/MIA-VSR

CVPR 2024-Video Super-Resolution Transformer with Masked Inter&Intra-Frame Attention

Primary LanguagePythonApache License 2.0Apache-2.0

Video Super-Resolution Transformer with Masked Inter&Intra-Frame Attention(CVPR 2024)

Xingyu Zhou, Leheng Zhang, Xiaorui Zhao, Keze Wang, Leida Li and Shuhang Gu
arxiv | pretrained models

arXiv GitHub Stars

This repository is the official PyTorch implementation of "Video Super-Resolution Transformer with Masked Inter&Intra-Frame Attention" (arxiv,pretrained models).
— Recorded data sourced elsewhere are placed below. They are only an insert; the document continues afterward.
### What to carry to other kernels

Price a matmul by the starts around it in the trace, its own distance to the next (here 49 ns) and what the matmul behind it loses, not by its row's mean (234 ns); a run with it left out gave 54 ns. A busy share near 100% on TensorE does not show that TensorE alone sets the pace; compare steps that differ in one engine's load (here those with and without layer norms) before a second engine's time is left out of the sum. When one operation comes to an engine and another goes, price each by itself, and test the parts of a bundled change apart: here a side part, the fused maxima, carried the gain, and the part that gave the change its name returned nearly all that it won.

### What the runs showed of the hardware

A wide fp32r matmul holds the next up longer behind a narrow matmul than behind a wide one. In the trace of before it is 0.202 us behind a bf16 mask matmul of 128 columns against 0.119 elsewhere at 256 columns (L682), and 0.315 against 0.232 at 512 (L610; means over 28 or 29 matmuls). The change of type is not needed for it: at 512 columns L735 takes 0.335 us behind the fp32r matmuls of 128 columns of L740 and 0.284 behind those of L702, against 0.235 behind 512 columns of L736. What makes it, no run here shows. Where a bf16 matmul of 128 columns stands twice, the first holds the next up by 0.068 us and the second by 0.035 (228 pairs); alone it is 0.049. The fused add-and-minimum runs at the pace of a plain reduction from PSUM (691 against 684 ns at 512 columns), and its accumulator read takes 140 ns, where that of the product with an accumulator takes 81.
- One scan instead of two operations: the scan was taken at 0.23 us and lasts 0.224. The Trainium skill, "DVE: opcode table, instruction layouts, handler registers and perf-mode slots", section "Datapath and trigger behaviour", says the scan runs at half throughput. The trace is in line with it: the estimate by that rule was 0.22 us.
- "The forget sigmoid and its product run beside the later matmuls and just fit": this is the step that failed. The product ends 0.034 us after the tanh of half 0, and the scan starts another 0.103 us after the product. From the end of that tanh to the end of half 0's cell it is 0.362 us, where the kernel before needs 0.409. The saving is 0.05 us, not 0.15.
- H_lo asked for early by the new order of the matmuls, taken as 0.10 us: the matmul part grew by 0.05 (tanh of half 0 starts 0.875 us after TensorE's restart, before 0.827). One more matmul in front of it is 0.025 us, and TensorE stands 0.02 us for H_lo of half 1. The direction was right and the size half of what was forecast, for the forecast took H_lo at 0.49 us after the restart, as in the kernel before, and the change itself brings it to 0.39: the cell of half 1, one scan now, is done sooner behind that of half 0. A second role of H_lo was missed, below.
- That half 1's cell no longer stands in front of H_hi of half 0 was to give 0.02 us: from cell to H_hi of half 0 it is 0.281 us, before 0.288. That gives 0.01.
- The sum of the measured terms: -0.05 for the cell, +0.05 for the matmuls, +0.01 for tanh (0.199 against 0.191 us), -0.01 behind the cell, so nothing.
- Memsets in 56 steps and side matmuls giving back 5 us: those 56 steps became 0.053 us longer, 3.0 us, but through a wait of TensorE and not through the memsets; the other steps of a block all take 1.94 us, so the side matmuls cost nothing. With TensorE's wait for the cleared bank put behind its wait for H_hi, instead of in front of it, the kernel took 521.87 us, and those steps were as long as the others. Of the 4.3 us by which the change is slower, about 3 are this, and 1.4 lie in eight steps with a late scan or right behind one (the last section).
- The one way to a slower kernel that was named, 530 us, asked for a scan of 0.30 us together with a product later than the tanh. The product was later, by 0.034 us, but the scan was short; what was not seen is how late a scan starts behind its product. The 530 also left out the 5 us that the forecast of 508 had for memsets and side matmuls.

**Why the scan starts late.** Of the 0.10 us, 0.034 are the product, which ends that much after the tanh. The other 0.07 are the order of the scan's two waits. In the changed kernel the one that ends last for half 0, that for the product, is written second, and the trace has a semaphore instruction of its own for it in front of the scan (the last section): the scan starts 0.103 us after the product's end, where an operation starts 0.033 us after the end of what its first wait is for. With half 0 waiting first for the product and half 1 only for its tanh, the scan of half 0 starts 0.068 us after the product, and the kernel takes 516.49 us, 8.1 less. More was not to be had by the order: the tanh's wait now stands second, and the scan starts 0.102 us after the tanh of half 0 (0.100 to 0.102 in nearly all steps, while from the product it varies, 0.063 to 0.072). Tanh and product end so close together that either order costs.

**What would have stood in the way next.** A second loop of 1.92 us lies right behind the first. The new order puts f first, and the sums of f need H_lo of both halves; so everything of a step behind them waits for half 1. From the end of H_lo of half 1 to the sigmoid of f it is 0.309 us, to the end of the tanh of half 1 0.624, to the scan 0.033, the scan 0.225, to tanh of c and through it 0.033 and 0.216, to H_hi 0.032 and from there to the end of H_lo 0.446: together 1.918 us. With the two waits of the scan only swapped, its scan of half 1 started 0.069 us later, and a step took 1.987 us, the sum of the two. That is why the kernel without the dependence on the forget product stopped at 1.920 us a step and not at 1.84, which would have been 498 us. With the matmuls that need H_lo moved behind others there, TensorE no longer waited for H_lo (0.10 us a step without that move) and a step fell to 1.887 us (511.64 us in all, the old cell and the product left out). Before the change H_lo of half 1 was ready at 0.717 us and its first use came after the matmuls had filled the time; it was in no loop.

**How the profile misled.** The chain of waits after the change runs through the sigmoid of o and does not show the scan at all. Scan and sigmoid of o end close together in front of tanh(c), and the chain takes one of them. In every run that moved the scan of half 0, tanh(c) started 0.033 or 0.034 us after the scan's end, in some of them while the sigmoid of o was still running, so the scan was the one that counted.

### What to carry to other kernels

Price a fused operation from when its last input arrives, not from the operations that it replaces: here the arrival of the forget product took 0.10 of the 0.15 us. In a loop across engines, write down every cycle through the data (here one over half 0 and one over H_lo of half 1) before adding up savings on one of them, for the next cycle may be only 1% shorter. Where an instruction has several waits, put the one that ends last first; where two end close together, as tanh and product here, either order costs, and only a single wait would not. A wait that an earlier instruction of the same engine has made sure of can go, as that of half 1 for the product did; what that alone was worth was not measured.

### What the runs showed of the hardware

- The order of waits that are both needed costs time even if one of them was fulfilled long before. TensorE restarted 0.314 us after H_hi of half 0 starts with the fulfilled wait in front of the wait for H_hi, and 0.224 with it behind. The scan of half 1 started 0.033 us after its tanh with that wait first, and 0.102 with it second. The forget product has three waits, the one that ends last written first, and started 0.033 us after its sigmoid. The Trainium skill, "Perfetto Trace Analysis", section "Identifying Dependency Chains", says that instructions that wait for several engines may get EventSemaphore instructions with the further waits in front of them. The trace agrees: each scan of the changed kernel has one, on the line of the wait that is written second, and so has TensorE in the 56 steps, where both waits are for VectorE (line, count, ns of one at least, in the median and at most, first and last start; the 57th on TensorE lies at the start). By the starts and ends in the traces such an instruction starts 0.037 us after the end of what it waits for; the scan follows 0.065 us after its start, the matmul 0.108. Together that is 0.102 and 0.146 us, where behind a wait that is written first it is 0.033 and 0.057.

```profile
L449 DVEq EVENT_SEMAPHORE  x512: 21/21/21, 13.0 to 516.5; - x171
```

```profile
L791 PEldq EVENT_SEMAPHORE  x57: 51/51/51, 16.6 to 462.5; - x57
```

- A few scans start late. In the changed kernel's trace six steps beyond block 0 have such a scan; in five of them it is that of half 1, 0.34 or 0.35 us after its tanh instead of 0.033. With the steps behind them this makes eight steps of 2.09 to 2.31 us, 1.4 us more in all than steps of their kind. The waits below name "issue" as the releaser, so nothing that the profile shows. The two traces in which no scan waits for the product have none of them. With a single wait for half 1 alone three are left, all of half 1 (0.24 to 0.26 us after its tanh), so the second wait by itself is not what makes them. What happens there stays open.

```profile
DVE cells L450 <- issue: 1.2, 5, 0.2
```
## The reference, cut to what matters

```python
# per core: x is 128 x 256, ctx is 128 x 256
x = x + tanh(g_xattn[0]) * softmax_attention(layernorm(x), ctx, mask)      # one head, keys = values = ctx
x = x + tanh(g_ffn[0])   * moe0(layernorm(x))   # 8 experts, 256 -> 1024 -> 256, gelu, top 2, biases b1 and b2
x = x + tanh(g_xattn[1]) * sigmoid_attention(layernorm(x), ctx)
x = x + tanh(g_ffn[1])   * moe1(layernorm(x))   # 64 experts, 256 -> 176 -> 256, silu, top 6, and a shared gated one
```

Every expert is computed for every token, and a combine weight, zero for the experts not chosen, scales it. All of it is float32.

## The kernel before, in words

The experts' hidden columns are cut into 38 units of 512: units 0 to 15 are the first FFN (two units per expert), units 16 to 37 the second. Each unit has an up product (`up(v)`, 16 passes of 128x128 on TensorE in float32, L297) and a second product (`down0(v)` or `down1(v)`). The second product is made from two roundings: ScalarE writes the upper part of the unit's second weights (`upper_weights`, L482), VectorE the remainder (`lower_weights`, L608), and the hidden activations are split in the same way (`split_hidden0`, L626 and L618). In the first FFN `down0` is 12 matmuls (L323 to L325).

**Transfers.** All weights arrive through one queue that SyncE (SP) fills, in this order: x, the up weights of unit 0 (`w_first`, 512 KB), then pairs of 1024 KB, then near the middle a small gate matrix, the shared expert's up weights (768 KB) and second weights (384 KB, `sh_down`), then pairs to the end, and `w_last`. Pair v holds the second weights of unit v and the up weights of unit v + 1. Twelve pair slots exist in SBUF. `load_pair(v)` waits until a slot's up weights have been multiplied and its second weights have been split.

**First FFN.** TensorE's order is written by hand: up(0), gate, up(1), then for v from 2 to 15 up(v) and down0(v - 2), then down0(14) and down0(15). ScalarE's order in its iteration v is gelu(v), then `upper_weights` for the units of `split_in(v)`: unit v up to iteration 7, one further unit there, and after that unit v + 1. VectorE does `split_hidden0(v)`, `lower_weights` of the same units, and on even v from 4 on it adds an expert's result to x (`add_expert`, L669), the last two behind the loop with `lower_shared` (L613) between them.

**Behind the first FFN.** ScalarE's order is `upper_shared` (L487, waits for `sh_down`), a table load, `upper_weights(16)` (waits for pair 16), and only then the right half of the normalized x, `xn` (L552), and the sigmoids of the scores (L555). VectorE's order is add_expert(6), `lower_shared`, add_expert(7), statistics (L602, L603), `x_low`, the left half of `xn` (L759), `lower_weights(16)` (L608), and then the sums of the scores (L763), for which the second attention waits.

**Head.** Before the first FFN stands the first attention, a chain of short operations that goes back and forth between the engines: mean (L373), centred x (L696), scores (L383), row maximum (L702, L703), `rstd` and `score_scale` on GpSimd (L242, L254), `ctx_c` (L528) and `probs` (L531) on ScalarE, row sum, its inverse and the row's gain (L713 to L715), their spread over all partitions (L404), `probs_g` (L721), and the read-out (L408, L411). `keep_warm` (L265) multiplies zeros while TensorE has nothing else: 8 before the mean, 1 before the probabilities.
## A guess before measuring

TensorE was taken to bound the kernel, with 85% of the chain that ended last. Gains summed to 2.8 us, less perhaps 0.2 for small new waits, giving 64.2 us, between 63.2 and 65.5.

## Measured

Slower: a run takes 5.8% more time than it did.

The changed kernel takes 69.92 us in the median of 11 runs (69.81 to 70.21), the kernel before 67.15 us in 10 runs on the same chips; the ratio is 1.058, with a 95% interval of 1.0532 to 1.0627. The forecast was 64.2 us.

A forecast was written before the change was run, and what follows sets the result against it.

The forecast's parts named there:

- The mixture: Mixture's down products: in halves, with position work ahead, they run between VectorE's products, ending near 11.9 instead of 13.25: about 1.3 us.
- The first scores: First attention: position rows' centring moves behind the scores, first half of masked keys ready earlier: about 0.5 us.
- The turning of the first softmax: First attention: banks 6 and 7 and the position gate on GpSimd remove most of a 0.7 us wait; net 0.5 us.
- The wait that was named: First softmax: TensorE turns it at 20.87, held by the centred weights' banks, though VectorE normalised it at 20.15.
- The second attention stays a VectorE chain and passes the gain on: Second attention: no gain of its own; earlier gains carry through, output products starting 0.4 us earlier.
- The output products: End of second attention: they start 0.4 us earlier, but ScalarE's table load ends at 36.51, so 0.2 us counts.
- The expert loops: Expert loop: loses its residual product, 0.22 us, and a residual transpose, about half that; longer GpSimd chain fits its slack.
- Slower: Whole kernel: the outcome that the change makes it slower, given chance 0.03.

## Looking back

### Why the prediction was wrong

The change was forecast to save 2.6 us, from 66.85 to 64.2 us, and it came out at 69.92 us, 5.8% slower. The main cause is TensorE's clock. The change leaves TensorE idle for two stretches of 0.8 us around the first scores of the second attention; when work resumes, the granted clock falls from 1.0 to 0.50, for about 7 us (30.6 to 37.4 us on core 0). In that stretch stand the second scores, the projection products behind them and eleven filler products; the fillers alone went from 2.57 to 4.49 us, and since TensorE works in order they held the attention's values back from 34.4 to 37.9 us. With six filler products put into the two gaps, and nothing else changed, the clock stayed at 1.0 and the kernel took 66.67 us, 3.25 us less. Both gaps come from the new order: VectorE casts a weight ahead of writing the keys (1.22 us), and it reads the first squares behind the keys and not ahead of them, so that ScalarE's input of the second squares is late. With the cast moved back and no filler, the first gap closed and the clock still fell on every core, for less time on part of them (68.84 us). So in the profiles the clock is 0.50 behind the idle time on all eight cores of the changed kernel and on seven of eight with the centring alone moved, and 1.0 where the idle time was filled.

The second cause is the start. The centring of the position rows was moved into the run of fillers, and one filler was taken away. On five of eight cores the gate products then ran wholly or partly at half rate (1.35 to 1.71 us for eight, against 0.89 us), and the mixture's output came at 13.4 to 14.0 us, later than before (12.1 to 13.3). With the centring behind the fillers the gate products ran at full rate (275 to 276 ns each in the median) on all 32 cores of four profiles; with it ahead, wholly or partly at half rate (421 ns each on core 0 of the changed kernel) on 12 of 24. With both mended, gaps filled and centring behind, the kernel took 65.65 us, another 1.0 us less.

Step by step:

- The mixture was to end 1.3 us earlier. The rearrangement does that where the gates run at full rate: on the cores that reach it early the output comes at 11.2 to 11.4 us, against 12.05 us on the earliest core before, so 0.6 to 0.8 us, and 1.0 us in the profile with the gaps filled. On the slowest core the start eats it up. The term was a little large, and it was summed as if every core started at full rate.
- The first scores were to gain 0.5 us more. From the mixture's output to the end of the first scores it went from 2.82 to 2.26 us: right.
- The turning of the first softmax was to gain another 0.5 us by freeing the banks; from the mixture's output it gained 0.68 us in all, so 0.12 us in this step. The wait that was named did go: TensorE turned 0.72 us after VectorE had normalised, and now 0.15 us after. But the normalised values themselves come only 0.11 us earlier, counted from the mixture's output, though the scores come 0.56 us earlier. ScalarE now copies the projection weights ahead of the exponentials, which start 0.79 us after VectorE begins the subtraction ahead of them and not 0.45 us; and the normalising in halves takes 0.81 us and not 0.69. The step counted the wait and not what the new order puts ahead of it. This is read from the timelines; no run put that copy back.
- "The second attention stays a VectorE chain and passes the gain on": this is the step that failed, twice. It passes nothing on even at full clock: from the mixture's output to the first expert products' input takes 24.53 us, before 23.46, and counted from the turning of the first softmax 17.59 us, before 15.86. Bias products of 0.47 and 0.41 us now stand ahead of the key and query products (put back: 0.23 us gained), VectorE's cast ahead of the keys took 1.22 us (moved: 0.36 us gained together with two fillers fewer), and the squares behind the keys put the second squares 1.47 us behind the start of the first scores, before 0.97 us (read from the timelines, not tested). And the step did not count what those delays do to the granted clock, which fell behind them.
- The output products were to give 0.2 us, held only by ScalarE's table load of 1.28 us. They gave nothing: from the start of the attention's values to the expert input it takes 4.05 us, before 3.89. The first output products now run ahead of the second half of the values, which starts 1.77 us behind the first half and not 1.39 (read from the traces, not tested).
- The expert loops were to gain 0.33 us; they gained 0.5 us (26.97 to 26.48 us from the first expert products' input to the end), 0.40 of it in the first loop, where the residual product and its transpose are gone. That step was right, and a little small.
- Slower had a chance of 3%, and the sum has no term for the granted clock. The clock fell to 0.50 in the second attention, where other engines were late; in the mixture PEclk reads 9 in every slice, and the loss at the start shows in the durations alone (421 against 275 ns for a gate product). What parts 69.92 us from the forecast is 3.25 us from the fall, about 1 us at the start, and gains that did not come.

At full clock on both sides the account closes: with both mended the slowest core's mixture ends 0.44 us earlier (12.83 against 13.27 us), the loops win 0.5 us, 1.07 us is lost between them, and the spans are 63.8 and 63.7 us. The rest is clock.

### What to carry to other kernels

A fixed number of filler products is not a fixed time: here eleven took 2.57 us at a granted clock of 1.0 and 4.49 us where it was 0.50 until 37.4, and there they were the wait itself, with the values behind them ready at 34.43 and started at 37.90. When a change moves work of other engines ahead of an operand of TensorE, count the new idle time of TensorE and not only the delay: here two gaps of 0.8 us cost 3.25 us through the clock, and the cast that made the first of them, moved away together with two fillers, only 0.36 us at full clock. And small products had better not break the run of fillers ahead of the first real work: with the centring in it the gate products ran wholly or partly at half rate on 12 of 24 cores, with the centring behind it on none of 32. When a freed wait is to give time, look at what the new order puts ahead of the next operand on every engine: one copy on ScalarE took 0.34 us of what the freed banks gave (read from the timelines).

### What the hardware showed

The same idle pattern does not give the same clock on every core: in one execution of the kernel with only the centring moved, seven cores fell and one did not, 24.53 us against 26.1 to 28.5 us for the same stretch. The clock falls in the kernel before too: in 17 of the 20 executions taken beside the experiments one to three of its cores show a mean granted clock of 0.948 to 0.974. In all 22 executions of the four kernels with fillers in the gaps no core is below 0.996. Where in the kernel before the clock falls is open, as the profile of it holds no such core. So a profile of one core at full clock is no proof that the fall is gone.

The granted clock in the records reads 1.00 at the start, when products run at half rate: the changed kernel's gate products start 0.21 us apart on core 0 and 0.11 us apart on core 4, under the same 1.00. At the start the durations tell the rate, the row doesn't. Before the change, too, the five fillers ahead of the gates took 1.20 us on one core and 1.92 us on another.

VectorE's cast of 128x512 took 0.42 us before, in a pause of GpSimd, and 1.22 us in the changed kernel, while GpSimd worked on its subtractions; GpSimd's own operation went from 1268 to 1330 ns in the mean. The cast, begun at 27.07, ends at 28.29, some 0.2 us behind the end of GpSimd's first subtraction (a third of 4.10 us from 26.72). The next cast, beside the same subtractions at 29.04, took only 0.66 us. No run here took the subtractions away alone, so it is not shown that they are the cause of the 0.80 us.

Recently, Vision Transformer has achieved great success in recovering missing details in low-resolution sequences, i.e., the video super-resolution (VSR) task. Despite its superiority in VSR accuracy, the heavy computational burden as well as the large memory footprint hinder the deployment of Transformer-based VSR models on constrained devices. In this paper, we address the above issue by proposing a novel feature-level masked processing framework: VSR with Masked Intra and inter-frame Attention (MIA-VSR). The core of MIA-VSR is leveraging featurelevel temporal continuity between adjacent frames to reduce redundant computations and make more rational use of previously enhanced SR features. Concretely, we propose an intra-frame and inter-frame attention block which takes the respective roles of past features and input features into consideration and only exploits previously enhanced features to provide supplementary information. In addition, an adaptive block-wise mask prediction module is developed to skip unimportant computations according to feature similarity between adjacent frames. We conduct detailed ablation studies to validate our contributions and compare the proposed method with recent state-of-the-art VSR approaches. The experimental results demonstrate that MIAVSR improves the memory and computation efffciency over state-of-the-art methods, without trading off PSNR accuracy.

Network Architecture

Update

[2024/6/13] release codes and models.

Masked Intra and inter-frame Attention Block

Requirements

  • Python 3.8, PyTorch >= 1.9.1
  • Requirements: see requirements.txt
  • Platforms: Ubuntu 18.04, cuda-11.1

Quick Testing

Download pretrained models and put them in the appropriate folder. Prepare the dataset and change the file path in the inference code.

# download code
git clone https://github.com/LabShuHangGU/MIA-VSR
cd MIA-VSR
pip install -r requirements.txt
pip install basicsr
python setup.py develop

# video sr trained on REDS, tested on REDS4
python inference_miavsr_reds.py

# video sr trained on Vimeo, tested on Vimeo

python inference_miavsr_vimeo90k.py --vimeo data/meta_info_Vimeo90K_train_GT.txt --device 0

Training

Prepare the corresponding datasets follwing the quick test stage. For better I/O speed, you can follow data prepare instruction to convert .png datasets to .lmdb datasets.

# download code
git clone https://github.com/LabShuHangGU/MIA-VSR
cd MIA-VSR
pip install -r requirements.txt
pip install basicsr
python setup.py develop

# video sr trained on REDS, tested on REDS4
bash dist_train.sh 8 options/4126_MIAVSR_mix_precision_REDS_600K_N1.yml

# video sr trained on Vimeo, validated on Vid4
bash dist_train.sh 8 options/5123_MIAVSR_mix_precision_Vimeo_300K_N10.yml

We also provide the code for the IIAVSR without the adaptive masked processing module in archs/iia_vsr_arch.py.

Results

Citation

@article{zhou2024video,
title={Video Super-Resolution Transformer with Masked Inter\&Intra-Frame Attention},
author={Zhou, Xingyu and Zhang, Leheng and Zhao, Xiaorui and Wang, Keze and Li, Leida and Gu, Shuhang},
journal={arXiv preprint arXiv:2401.06312},
year={2024}
}

Acknowledgment

Our codes was built on BasicSR, PSRT and partially borrowed from mmediting.